Jaekeun Lee's Space     Projects     About Me     Blog     Writings     Tags

Data Manipulation with Pandas 2

Tags:


Pandas Tricks


In the previous post, basic usage of pandas was explained. In this post, more technical and useful tricks will be introduced. The following list of contents will be covered:

  • Transpose
  • Correlation
  • Column Manipulation (re-ordering, re-naming, etc.)
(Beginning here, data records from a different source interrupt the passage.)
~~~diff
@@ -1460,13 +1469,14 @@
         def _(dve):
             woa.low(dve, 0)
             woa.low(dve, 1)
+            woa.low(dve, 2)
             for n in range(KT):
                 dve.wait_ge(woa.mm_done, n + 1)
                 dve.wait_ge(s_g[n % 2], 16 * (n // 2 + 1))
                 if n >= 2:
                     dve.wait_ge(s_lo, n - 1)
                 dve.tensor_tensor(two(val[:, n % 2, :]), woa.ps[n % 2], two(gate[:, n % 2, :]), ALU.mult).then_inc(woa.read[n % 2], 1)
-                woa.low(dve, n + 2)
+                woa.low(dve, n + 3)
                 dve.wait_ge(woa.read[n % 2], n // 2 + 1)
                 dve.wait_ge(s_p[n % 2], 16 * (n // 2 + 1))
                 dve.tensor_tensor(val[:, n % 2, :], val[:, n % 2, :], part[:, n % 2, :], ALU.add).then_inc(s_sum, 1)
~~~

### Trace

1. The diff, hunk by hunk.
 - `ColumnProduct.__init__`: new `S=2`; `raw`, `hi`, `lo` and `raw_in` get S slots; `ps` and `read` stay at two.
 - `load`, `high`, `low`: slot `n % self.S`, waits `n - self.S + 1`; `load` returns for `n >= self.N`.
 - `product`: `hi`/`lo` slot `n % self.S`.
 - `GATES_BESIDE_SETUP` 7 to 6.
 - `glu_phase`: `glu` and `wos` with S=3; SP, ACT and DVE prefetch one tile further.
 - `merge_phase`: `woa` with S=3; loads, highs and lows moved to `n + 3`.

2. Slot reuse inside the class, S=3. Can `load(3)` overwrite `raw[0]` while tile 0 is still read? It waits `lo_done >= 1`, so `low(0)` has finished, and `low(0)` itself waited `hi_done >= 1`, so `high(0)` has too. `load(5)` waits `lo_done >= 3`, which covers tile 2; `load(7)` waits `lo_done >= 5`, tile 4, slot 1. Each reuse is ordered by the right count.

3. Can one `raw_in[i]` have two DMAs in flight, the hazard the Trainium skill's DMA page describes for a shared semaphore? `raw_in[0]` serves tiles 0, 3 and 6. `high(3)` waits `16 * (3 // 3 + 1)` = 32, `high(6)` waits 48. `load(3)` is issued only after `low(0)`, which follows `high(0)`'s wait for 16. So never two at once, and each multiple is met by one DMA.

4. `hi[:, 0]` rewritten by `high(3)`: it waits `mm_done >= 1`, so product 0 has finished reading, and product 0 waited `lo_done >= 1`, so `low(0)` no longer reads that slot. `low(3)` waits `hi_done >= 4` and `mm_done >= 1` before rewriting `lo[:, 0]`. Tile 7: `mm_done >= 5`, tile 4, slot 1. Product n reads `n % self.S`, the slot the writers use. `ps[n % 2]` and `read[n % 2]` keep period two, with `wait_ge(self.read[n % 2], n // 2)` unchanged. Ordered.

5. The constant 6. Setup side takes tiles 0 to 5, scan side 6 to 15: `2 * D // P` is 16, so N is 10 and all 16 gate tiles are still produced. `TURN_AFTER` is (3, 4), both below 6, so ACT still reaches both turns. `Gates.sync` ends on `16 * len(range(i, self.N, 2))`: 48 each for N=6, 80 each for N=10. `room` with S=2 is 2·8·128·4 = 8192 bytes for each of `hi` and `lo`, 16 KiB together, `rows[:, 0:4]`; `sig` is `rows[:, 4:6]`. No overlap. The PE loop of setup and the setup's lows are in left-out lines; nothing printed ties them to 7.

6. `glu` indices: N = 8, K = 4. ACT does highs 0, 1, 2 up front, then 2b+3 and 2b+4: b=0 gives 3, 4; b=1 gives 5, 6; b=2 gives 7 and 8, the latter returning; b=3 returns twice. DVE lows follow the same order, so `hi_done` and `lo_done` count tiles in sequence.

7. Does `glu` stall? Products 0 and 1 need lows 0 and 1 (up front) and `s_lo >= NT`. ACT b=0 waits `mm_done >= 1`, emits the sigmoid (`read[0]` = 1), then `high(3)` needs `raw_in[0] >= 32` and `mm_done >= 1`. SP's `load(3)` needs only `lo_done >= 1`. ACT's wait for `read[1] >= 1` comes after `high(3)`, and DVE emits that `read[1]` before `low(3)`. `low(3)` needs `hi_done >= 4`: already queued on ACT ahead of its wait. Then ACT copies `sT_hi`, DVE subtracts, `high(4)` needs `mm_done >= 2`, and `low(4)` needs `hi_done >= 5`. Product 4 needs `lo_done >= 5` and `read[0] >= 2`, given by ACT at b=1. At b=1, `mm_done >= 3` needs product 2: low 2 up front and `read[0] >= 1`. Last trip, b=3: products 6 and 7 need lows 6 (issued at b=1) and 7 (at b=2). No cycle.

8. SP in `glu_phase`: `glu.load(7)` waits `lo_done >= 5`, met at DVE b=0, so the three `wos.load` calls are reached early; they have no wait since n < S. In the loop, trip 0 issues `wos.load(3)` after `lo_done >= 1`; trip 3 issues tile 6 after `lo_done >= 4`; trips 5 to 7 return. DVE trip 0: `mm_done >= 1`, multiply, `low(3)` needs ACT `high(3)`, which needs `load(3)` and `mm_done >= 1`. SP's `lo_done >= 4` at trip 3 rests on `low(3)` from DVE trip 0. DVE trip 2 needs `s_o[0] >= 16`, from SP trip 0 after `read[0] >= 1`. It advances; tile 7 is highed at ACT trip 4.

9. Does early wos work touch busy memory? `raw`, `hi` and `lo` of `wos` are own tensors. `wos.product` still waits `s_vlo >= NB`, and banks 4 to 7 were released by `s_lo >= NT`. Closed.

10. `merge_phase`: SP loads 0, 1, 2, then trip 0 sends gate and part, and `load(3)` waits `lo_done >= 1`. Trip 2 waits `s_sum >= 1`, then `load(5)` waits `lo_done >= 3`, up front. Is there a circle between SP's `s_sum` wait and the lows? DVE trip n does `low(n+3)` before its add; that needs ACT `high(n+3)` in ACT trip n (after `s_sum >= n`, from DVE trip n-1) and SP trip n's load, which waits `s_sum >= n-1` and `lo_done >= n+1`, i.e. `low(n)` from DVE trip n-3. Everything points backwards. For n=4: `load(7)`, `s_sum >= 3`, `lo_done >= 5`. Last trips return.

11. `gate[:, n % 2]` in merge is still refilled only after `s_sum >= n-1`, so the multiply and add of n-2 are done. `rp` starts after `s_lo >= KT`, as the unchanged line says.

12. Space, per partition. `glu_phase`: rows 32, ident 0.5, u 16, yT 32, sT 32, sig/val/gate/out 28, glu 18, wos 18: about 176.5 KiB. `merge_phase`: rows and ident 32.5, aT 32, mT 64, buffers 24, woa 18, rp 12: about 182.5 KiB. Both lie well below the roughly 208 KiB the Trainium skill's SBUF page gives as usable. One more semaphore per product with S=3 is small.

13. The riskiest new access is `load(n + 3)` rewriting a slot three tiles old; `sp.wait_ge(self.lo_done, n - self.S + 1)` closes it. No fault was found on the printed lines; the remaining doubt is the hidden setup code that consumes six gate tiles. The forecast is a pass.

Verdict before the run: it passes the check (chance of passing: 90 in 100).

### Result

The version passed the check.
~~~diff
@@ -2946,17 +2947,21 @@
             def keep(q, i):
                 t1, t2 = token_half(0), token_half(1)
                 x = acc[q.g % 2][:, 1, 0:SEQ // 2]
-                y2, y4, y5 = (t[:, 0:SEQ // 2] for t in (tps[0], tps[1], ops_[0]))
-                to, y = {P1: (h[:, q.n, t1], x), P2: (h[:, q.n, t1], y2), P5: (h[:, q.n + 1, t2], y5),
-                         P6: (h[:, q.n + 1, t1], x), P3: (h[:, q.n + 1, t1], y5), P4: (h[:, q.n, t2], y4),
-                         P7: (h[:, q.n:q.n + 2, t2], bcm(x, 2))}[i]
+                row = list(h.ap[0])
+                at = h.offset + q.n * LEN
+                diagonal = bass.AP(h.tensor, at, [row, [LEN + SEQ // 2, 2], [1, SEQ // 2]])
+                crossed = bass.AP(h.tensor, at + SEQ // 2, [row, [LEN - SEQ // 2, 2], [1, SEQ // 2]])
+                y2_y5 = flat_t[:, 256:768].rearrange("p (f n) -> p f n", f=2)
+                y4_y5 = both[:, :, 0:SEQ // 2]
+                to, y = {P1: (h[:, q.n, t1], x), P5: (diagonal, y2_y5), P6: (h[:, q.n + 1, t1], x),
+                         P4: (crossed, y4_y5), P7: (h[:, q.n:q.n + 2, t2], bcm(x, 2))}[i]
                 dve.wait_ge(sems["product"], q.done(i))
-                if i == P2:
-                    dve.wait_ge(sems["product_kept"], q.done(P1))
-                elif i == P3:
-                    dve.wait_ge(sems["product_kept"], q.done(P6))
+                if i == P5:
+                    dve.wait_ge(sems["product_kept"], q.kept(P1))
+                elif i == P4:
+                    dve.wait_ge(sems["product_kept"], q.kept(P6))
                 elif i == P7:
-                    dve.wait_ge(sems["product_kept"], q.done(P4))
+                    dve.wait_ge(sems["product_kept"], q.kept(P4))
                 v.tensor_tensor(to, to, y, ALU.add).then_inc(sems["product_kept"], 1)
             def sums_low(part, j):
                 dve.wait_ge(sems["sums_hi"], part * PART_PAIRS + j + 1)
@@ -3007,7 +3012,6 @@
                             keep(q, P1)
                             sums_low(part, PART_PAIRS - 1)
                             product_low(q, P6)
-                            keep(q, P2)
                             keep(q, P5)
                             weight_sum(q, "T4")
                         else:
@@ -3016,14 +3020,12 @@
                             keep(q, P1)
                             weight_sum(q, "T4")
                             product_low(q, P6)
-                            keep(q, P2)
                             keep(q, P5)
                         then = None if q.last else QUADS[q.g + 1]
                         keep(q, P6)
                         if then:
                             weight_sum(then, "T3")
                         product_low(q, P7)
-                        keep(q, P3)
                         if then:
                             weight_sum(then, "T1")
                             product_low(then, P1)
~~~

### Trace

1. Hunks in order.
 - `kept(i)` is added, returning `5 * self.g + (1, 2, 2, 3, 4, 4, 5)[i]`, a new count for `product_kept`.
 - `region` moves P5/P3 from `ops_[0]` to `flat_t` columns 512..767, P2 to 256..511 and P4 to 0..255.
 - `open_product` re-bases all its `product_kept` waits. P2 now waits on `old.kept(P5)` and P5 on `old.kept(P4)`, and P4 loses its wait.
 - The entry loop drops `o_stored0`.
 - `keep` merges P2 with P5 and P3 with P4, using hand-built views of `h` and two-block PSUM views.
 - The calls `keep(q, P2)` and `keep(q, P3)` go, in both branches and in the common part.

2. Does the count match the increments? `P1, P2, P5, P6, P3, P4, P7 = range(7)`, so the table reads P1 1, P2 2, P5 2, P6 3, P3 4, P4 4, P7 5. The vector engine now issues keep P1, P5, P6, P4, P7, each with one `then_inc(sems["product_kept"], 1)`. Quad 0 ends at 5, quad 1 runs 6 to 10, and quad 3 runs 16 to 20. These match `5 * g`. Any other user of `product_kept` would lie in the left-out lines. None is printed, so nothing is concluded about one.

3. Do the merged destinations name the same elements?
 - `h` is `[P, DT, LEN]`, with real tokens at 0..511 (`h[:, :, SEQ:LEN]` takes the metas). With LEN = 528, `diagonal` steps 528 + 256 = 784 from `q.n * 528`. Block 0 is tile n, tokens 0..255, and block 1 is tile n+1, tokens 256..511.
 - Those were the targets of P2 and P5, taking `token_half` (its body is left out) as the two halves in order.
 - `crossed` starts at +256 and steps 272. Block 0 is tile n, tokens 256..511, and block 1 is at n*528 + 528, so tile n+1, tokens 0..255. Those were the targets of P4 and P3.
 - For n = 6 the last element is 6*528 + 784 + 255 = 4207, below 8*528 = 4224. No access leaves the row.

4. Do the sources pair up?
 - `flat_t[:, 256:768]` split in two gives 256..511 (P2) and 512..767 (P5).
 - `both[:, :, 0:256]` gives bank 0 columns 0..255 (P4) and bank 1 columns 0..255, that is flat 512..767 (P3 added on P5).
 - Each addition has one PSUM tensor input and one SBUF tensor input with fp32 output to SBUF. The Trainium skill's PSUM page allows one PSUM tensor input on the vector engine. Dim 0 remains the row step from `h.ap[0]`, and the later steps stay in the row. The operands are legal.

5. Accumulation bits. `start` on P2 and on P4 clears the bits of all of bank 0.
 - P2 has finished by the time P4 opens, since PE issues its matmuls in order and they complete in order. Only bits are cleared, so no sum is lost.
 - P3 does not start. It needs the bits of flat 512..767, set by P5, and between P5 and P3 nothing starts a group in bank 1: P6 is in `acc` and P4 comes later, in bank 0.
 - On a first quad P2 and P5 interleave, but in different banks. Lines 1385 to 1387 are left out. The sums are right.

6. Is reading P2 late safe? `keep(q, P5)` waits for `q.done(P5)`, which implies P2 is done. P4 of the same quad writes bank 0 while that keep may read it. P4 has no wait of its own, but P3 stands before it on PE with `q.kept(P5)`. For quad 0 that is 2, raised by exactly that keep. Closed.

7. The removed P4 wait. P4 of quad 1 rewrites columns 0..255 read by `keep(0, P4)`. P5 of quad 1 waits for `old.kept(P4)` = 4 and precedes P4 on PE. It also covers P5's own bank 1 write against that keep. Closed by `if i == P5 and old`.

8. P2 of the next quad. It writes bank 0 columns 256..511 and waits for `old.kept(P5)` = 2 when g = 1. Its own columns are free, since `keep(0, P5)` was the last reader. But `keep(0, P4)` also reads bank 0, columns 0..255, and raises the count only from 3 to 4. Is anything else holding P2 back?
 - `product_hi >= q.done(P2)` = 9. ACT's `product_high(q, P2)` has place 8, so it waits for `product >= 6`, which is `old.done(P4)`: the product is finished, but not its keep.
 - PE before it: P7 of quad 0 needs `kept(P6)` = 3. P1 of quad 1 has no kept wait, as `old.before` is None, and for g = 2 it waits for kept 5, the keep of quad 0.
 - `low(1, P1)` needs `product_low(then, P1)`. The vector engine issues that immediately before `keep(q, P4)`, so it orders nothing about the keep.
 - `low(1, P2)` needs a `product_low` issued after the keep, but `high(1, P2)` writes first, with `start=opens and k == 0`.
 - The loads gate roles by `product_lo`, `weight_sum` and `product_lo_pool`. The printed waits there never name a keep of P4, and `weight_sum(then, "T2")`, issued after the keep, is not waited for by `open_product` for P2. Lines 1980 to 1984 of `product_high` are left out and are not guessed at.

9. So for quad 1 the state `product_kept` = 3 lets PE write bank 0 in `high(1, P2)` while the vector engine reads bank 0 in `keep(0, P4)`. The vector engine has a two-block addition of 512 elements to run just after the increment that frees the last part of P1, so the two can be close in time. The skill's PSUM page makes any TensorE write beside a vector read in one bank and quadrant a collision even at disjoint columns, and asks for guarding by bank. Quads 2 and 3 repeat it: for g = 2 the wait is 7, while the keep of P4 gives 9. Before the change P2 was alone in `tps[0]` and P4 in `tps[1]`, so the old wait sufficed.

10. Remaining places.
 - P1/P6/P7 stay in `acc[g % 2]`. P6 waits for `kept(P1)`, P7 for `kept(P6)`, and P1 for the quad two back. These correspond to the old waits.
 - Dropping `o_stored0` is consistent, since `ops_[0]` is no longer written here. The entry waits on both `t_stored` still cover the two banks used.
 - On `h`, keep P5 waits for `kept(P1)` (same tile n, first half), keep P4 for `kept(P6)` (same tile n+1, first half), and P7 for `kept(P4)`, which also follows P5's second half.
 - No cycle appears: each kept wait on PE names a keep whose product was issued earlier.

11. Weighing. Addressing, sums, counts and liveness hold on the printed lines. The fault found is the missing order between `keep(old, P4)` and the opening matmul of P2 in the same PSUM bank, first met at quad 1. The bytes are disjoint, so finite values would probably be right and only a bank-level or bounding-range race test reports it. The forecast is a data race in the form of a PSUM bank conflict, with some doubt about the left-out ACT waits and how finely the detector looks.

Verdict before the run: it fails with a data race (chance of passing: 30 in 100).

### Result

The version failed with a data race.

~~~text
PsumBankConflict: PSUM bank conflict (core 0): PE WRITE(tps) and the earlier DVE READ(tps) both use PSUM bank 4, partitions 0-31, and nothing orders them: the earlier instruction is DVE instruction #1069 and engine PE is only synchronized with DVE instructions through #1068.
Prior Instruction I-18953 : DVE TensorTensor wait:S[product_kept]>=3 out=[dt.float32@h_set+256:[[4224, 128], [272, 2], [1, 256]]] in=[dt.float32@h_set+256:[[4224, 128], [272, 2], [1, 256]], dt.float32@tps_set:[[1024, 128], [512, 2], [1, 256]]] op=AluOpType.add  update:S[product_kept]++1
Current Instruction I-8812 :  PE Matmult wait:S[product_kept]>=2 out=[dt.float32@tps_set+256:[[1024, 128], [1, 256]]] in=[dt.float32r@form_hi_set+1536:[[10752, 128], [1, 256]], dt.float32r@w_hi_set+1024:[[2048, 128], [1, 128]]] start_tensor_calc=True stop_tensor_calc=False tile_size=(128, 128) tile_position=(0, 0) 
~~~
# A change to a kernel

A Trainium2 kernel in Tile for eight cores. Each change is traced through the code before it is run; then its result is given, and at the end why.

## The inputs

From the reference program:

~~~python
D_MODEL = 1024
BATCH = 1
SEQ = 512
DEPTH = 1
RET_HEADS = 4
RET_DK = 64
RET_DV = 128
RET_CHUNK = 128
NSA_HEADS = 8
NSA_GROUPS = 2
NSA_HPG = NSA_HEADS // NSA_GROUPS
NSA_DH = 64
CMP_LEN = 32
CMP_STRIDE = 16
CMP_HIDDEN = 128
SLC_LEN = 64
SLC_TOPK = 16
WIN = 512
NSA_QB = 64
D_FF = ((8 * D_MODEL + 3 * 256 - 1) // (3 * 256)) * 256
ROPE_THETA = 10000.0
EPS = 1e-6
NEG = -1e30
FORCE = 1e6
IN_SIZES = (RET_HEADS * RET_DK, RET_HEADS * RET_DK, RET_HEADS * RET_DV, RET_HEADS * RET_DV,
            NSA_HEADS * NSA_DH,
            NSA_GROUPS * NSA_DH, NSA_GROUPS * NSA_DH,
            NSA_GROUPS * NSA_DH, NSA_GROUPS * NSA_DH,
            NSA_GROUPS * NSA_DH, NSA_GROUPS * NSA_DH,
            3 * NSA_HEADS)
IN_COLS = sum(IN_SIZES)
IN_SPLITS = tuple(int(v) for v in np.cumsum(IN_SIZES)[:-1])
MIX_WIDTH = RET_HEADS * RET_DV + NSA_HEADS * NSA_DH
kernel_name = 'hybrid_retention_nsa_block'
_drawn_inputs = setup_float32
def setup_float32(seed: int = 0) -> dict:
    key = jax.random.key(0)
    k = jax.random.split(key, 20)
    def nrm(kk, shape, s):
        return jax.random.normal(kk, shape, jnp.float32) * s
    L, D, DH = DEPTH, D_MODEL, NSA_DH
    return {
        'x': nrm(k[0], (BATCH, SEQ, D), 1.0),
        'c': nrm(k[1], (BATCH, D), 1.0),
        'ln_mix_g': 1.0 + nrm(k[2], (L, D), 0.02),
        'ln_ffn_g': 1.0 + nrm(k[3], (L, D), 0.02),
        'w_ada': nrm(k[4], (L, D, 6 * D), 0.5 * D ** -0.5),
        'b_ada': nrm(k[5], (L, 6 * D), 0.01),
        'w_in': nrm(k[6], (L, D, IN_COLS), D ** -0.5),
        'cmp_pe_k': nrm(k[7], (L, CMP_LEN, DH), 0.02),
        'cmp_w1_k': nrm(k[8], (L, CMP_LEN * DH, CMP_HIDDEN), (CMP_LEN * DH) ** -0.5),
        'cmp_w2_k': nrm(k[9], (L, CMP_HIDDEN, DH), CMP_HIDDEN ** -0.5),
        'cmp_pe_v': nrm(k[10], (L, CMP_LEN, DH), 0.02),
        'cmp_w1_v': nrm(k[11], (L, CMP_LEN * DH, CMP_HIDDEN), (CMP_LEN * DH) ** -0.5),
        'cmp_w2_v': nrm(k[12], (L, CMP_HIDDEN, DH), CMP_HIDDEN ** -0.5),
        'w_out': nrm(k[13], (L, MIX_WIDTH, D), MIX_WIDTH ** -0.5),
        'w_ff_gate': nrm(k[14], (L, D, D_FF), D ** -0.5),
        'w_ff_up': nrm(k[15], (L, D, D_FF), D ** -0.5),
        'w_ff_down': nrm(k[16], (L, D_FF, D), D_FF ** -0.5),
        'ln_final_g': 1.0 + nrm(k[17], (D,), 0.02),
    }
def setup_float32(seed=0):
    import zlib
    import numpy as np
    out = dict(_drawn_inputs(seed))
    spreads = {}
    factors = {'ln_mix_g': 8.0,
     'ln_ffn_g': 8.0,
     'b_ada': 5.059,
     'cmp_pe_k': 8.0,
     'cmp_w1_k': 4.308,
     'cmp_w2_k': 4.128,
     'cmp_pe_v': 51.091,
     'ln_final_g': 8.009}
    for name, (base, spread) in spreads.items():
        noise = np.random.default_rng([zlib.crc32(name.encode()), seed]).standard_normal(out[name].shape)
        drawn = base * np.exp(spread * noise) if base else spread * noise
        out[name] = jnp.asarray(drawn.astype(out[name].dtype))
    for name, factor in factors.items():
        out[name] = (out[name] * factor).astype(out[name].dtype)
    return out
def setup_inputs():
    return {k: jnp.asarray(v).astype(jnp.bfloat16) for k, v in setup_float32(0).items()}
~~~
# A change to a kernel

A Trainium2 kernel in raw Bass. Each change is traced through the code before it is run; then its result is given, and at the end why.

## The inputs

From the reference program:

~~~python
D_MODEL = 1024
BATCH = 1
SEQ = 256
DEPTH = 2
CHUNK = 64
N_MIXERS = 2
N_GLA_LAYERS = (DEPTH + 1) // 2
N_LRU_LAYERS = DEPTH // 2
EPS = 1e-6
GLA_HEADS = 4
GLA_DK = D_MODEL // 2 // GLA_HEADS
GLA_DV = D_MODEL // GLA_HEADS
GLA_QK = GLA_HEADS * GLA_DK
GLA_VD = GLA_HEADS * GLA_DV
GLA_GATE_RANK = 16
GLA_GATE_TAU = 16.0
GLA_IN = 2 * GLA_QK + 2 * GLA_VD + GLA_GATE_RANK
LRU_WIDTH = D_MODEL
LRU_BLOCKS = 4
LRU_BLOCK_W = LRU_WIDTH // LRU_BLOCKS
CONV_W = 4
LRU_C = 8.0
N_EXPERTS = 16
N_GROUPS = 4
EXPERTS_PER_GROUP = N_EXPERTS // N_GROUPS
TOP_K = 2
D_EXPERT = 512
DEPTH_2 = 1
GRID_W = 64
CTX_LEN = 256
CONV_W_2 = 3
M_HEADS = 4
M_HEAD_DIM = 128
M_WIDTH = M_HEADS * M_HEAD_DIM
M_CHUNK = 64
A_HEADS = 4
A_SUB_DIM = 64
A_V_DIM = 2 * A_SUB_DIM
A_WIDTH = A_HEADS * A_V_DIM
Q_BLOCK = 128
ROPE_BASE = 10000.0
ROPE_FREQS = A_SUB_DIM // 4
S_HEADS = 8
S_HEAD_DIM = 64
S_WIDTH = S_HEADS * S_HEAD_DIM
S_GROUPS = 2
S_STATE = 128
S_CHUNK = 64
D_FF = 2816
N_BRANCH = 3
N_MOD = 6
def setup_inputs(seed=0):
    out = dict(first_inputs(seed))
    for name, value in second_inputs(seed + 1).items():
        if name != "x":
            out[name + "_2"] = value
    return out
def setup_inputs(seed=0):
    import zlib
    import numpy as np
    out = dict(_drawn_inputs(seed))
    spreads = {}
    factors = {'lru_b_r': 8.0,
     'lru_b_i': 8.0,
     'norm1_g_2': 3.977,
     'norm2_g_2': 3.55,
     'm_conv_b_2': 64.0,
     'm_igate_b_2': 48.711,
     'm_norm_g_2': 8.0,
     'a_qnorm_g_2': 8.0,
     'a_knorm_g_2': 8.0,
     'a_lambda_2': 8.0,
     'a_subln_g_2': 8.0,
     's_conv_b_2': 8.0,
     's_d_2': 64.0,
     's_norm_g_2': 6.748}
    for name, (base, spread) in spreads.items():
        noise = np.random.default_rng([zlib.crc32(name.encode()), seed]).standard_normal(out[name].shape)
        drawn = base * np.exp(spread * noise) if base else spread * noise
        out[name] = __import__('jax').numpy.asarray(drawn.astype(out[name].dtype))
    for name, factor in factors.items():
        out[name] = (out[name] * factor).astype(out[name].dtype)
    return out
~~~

There are many posts, books and even official documentations that explains how to make use of this wonderful library. In this post, I would like to discuss practical techniques and summarize the gist of pandas.


Transpose


Let’s say you have data that looks like this:


Sometimes, you may want to switch rows and columns. This is when transpose function is used.

import pandas as pd

# Generate DataFrame
df = pd.DataFrame({"Student ID": [34933,93759,20847,65947,24956,65692,24271],
                  "First Name":["Victoria","Justin","Jessica","Michelle","David","Franklin","Alissa"],
                  "Last Name":["Slater","McNeil","Bennett","Dolin","Price","Mullins","Lee"],
                  "Credits completed":[36,82,56,112,57,13,77],
                  "GPA":[3.27,3.54,2.87,3.81,2.34,3.72,2.96]
                  })

# Transpose
df_t = df.transpose() # or  df.T  also works

You can see the result of the transpose as shown in the image below.


Calculating Correlation


In EDA(Exploratory Data Analysis), correlations between variables are essential statistical measures to gain insights from data. Pandas makes this calculation easy for us, with just a simple line of code.

import pandas as pd

# Generate example dataframe

df = pd.DataFrame({"Average Time Spent in Library per day":[1,2,3,4,5,6,7,8,9],
                  "GPA":[2.8,3.2,3.0,3.5,3.4,3.8,3.7,3.8,4.0]})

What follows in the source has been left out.